Roger Zelazny, Michael Whelan (Illustrator), David G. Grubbs (Editor), Christopher S. Kovacs (Editor), Ann Crimmins (Editor)

The Road to Amber is the final volume of the Collected Stories of Roger Zelazny. This volume covers his final years from 1990 - his death from colorectal cancer in 1995.

I'm going to do something a bit different for this review than for the previous five. For those my review and evaluation were based mostly on the stories they contained. But that's not really fair to the Zelazny Editor Dream Team of David G. GrubbsChristopher S. Kovacs, and Ann Crimmins (whom I will henceforth call GKC), who put this massive collection together, and NESFA Press, which published it in six beautifully produced hardback volumes, not to mention A Pictorial Bibliography, which I will review presently. (NESFA is New England Science Fiction Association.) I can't help but feel that I've been unfair to GKC by not giving them a five-star rating of their own, so that's what I'm going to do here.
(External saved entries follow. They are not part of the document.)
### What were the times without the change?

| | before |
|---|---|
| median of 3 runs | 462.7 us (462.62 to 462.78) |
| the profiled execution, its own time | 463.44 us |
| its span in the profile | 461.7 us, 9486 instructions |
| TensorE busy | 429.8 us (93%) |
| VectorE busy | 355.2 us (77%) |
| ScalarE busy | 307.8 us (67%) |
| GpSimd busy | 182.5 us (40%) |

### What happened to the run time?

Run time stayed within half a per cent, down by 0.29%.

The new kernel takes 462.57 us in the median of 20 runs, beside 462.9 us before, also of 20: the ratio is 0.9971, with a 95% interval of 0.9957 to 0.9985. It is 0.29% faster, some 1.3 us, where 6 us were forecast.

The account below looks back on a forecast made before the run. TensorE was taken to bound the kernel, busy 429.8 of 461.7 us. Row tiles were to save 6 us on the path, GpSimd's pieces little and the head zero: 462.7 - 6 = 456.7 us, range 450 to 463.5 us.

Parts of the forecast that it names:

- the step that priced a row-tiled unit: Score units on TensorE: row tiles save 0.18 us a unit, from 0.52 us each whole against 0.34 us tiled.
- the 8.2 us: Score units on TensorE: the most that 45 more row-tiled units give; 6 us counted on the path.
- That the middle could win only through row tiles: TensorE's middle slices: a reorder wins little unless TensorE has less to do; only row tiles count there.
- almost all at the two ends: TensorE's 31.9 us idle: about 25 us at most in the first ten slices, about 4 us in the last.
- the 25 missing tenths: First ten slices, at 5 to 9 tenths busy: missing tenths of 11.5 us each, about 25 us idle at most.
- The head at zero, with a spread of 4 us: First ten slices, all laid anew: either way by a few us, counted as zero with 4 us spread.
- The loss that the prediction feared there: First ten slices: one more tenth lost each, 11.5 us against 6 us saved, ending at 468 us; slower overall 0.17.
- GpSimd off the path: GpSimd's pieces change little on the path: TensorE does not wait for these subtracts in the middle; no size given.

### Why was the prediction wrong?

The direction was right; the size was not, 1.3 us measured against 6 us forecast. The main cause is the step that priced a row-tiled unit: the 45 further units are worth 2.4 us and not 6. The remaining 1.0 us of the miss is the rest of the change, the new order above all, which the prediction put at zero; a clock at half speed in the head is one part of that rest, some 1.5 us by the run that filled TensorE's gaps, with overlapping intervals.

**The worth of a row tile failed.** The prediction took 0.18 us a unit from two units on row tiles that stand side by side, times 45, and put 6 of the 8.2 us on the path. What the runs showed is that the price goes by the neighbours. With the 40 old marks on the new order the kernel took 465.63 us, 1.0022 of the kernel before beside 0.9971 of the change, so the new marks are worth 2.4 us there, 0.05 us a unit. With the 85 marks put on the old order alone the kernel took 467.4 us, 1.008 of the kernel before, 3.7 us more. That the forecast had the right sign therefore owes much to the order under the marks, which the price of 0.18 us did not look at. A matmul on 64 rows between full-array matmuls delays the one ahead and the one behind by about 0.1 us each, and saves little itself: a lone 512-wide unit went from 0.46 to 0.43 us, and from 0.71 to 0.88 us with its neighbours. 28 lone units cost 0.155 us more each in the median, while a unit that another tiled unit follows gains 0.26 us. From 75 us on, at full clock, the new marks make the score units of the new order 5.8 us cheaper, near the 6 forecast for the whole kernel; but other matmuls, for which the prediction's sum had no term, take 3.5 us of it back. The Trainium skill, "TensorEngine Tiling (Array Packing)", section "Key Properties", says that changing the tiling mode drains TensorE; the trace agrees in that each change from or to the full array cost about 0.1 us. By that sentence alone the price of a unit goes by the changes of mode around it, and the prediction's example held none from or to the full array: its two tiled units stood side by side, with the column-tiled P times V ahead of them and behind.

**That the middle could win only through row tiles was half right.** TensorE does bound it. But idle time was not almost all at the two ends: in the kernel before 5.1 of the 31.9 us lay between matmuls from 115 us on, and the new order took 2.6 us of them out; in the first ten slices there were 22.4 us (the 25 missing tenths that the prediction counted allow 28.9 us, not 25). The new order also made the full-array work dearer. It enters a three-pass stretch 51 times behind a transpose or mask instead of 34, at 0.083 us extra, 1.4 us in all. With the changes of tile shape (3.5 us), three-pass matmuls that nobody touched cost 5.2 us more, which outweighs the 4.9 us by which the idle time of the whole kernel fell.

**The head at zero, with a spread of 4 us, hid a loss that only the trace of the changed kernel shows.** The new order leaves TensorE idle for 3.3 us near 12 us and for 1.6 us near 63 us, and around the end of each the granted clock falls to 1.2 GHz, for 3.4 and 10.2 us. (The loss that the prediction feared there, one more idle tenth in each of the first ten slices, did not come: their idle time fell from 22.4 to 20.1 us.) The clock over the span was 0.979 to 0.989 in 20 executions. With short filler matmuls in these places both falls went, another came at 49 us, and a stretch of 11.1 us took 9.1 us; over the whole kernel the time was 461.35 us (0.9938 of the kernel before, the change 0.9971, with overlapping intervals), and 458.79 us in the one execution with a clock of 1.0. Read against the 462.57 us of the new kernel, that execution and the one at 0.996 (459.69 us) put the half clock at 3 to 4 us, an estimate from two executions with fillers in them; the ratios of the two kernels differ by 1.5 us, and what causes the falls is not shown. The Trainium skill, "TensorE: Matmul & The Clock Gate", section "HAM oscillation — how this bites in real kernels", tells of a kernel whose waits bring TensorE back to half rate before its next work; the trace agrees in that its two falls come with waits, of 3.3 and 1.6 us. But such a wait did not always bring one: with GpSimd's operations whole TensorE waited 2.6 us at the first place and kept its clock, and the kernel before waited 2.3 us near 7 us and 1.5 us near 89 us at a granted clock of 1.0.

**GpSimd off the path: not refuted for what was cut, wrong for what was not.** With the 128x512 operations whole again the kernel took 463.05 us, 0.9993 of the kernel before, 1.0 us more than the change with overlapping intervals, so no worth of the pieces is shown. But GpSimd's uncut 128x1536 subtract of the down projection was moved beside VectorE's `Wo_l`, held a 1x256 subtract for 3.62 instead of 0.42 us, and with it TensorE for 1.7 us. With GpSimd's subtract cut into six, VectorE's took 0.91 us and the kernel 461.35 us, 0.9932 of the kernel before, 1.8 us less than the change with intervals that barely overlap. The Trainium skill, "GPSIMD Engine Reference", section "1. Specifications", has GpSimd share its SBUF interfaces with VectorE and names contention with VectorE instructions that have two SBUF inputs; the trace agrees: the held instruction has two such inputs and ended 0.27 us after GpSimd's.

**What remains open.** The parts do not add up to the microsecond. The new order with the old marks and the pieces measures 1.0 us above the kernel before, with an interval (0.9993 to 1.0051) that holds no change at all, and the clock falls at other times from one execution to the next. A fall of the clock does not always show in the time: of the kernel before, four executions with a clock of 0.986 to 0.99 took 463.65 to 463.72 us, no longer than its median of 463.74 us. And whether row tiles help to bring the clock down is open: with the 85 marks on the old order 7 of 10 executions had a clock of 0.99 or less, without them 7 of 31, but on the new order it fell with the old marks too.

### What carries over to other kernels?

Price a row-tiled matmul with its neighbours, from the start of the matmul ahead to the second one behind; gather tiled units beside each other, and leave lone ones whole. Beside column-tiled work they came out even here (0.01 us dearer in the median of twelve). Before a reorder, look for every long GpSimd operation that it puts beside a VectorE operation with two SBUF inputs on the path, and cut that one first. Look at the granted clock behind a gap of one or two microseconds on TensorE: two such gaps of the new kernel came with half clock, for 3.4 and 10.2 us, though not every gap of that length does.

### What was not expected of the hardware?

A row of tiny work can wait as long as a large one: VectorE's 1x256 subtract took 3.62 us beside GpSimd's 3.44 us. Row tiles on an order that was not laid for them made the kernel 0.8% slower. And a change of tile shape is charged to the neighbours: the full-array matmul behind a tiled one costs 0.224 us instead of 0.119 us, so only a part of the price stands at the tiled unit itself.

Roger Zelazny (1937-1995) is one of the all-time greats of science fiction. His work has been widely praised, won all the awards, and is still popular. The Collected Stories of Roger Zelazny is an extraordinary resource for Zelazny scholars. I would not dare call myself a Zelazny scholar, but I am a scholar of other fields, and recognize what GKC have done. It is especially valuable because Zelazny's greatest gift was writing short stories. (The Collected Stories of Roger Zelazny is slightly misnamed, however, because it includes almost all Zelazny's short works -- that includes poetry and essays as well as stories. GKC did yeoman's work in collecting even formerly unpublished fragments.) Zelazny wanted to write, and did, almost from the moment he learned to read. His first love was poetry. In college, however, he recognized that if he wanted to earn a living as a writer, poetry was not a real option. (As he wrote, Robert Frost and Carl Sandburg were the only Americans doing it.) Thus he switched to stories. Later he recognized that, word-for-word, novels pay better than stories, and directed most of his effort in that direction. But he still loved stories best and never ceased to write them until his death.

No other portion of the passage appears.